I was talking to a dentist friend of mine and I asked him how his practice was doing. He told me, “last month was pretty busy, but this month has been real slow.” I asked him if he had compared last year’s patient count with this year’s count to see if a similar dip had occurred. He responded by saying he didn’t keep count.

Patient Counts

I then started to explain the value of looking at monthly patient counts. I’ve done this from day one. Analyzing monthly patient counts enables me to establish seasonal demand and trends. As a result, I know how high my highs can be and high low my lows can be. Moreover, I know when each is more likely to occur, which enables me to prepare for those ups and downs.

reportinggraphHow do I use the data?

Guess when I allow my staff to go on vacation? When patient appointments are expected to drop. Guess which month I’m going to be scheduling the 5-year old school physicals I talked about the other day? During those months our appointments generally tend to be low.

Another practical example of understanding appointment demand can be to hire seasonal help. Retail stores, UPS and the Post Office do this all the time. Hiring seasonal may help with cash flow as well. No need to hire someone full-time if you really only need them for a short period of time.


We also track newborn counts. Tracking newborn counts helps me manage vaccines inventory and utilization. With the count, I’m able to plug these newborn numbers in my vaccine analysis and get a better picture of my vaccine utilization, forecasting or determining potential revenue.

For example, GlaxoSmithKline’s vaccine rebate program is based on tiers. In other words, the price of Pediarix (and others vac’s) depends on how many doses I buy within a certain period. Just like any other sales driven organization, GSK want to sell us more of their products and they often entice us by suggesting to buy more doses in order to qualify for the next tier, which gets me a better price on the vaccines.

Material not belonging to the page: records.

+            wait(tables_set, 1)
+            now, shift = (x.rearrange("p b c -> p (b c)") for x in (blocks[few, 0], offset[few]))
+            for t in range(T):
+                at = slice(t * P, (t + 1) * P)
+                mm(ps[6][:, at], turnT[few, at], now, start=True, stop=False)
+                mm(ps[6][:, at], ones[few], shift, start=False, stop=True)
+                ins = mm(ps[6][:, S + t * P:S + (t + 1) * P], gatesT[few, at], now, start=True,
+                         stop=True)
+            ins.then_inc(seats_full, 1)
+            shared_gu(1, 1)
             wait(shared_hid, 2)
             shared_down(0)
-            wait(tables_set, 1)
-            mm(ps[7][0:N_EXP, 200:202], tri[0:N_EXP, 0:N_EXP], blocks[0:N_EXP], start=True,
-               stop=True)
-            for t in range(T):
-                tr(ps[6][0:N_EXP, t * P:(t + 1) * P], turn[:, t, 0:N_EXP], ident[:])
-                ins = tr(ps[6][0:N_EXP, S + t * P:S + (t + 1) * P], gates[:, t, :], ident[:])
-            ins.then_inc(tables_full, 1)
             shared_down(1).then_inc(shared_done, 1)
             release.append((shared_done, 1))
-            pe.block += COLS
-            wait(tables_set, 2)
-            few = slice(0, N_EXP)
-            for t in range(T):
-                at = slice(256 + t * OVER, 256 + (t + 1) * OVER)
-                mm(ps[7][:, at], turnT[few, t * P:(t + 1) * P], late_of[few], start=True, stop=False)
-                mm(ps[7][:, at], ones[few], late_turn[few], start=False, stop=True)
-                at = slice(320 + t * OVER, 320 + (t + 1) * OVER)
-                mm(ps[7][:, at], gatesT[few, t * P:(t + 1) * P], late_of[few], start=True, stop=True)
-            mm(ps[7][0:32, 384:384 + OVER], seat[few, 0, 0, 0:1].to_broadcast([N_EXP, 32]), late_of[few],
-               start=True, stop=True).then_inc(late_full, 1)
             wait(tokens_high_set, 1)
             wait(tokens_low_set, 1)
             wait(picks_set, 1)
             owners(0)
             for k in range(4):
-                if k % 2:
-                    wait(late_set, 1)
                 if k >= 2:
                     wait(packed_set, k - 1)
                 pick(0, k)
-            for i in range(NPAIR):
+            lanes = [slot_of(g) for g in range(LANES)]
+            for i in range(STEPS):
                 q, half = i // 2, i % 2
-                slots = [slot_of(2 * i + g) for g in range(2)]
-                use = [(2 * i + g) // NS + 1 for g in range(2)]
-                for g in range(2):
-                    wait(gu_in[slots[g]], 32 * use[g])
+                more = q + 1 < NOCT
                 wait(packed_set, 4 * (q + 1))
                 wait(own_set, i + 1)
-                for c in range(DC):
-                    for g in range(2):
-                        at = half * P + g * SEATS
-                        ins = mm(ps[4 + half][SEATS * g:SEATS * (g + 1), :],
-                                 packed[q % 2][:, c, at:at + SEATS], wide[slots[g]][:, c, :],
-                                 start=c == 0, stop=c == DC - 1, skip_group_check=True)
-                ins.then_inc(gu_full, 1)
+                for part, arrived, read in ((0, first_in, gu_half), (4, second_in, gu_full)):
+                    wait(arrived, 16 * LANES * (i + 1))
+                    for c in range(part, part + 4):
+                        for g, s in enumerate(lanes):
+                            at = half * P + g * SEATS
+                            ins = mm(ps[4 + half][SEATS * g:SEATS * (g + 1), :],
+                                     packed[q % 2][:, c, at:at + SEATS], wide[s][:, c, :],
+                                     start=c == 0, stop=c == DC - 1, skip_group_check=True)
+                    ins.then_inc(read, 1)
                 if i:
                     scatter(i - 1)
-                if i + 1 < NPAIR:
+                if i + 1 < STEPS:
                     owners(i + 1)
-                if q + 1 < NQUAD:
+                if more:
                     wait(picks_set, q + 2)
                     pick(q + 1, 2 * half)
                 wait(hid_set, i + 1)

But knowing exactly how many newborns we see helps me decide whether or not I ought to buy more of a certain vaccine. I can appreciate the discount, but I surely don’t want to buy 200 extra doses of something and then have the product sit in our refrigerator for several months. Not to mention having thousands of dollars tied up in a refrigerator doesn’t always help with cash flow. Now, if cash flow isn’t a problem and the discount is considerable, then I might go ahead. But I know I’ll have extra inventory for some time.

These are just a few examples, but I am sure you can come up with many more.  The challenge for me is to get myself out of a comfortable zone and find ways to improve the business. Reporting is one of the easiest way I’ve found to accomplish this.

I challenge you to look at data in a different way. You’d be amaze of what you’d learn.